I also do not find that UAM breached the Board Seat Agreement. The Board, in a faithful discharge of its fiduciary duties, recognized a conflict in the Designee engaging as counsel, in his capacity as a director and on behalf of UAM, the same counsel that was adverse to UAM in the Fraud Litigation. Partners' argument that UAM waived conflicts by operation of the language in the Merger Agreement is unavailing. The Merger Agreement provided that UAM waived conflicts of interest in K&E's representation of Partners in a dispute between UAM and Partners; that is relevant to the Fraud Litigation, but that waiver does not apply to sanction a UAM director's representation by counsel where that counsel also represents Partners in a dispute with UAM. Put simply, the conflict between Sperzel's right to counsel of his choosing, and the Board's fiduciary interest in protecting confidential information from conflicted counsel, does not "relate to" the Merger Agreement, and the conflict waiver embodied in that Agreement is inapplicable here. Further, I do not find that the term "Affiliate" includes Sperzel in his capacity as a UAM director.[63] As a director, Sperzel's duties run to UAM and its stockholders, not to Partners.

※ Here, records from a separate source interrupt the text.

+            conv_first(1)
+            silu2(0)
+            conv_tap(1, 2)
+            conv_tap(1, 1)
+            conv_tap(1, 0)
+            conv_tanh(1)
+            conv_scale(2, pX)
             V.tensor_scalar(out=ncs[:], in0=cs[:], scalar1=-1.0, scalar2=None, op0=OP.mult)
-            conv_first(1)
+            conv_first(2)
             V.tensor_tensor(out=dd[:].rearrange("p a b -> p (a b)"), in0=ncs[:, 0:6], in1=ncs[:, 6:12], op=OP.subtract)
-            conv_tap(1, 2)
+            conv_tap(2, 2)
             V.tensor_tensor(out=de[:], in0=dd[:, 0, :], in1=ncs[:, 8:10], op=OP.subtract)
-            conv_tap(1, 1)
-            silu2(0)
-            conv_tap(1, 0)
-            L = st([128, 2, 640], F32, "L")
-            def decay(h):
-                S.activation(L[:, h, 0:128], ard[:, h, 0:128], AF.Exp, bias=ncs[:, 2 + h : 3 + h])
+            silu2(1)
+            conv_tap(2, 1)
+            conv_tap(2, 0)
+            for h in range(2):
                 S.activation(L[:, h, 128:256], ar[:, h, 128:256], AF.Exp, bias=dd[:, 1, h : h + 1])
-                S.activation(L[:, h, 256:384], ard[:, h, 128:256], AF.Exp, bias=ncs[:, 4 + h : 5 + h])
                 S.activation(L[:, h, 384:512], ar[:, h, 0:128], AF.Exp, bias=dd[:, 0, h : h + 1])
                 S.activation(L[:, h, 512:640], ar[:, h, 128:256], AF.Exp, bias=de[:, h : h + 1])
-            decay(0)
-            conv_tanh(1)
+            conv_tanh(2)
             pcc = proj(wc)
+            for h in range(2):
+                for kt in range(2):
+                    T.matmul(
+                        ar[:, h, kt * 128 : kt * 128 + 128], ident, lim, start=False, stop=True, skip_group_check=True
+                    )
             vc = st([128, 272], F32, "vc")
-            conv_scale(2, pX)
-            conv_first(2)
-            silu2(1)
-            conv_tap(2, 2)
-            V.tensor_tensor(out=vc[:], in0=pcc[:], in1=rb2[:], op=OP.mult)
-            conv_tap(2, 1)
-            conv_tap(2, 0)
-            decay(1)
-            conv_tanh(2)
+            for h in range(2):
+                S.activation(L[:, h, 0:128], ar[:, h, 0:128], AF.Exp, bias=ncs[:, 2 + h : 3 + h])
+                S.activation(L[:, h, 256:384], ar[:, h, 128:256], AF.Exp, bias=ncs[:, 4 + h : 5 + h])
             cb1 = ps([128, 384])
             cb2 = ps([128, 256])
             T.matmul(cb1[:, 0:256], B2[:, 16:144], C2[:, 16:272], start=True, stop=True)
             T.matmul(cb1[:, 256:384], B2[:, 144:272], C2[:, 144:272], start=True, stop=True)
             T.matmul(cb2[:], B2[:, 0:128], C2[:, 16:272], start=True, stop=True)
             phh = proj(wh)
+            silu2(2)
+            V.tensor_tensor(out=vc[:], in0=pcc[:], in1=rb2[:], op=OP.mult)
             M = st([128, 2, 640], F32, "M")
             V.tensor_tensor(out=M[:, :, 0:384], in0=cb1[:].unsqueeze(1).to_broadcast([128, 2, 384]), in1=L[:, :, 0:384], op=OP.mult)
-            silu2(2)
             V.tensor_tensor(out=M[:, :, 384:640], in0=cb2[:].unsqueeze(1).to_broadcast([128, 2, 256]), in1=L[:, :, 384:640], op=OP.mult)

Importantly, UAM did not outright refuse to seat Sperzel, but instead agreed to seat him once the problem of conflicted representation was solved. That cannot be said to be a breach of the Board Seat Agreement. Nevertheless, the parties resorted to litigation, only later to settle their claim in a way that seems obvious: allow Sperzel to use K&E and MNAT as his counsel with the requirement that the firm create ethical walls between its representation of Sperzel in his capacity as a director and its representation of Partners, GTCR, and the other defendants in the Fraud Litigation.

Because I find that neither party breached the Board Seat Agreement, I need not reach the question of whether Partners has sustained damages by way of lost opportunity to participate in the Cap Z Transaction (unlikely, in the context of the current stock price), or whether either party would be entitled to fee-shifting under the terms of the Merger Agreement.

Finally, the Plaintiffs argued that they are entitled to attorney's fees under the bad faith exception to the American rule, and seek to further develop the record in that regard. It is clear to me, however, that the Board was responding to a legitimate concern when it addressed the conflict created by the proposed representation of a director by a law firm that was also representing a litigation adversary. The record is sufficient for me to find, as a matter of law, that there was no bad faith either in the conduct or in the litigation.[64] Accordingly, I am granting summary judgment and dismissing Count II of the Complaint.


For the foregoing reasons, the Defendant's Motion for Summary Judgment is granted. An appropriate order accompanies this Memorandum Opinion.


AND NOW, this 17th day of June, 2015, The Court having considered the Defendant's Motion for Summary Judgment (the "Motion"), and for the reasons set forth in the Memorandum Opinion dated June 17, 2015, IT IS HEREBY ORDERED that the Motion is GRANTED.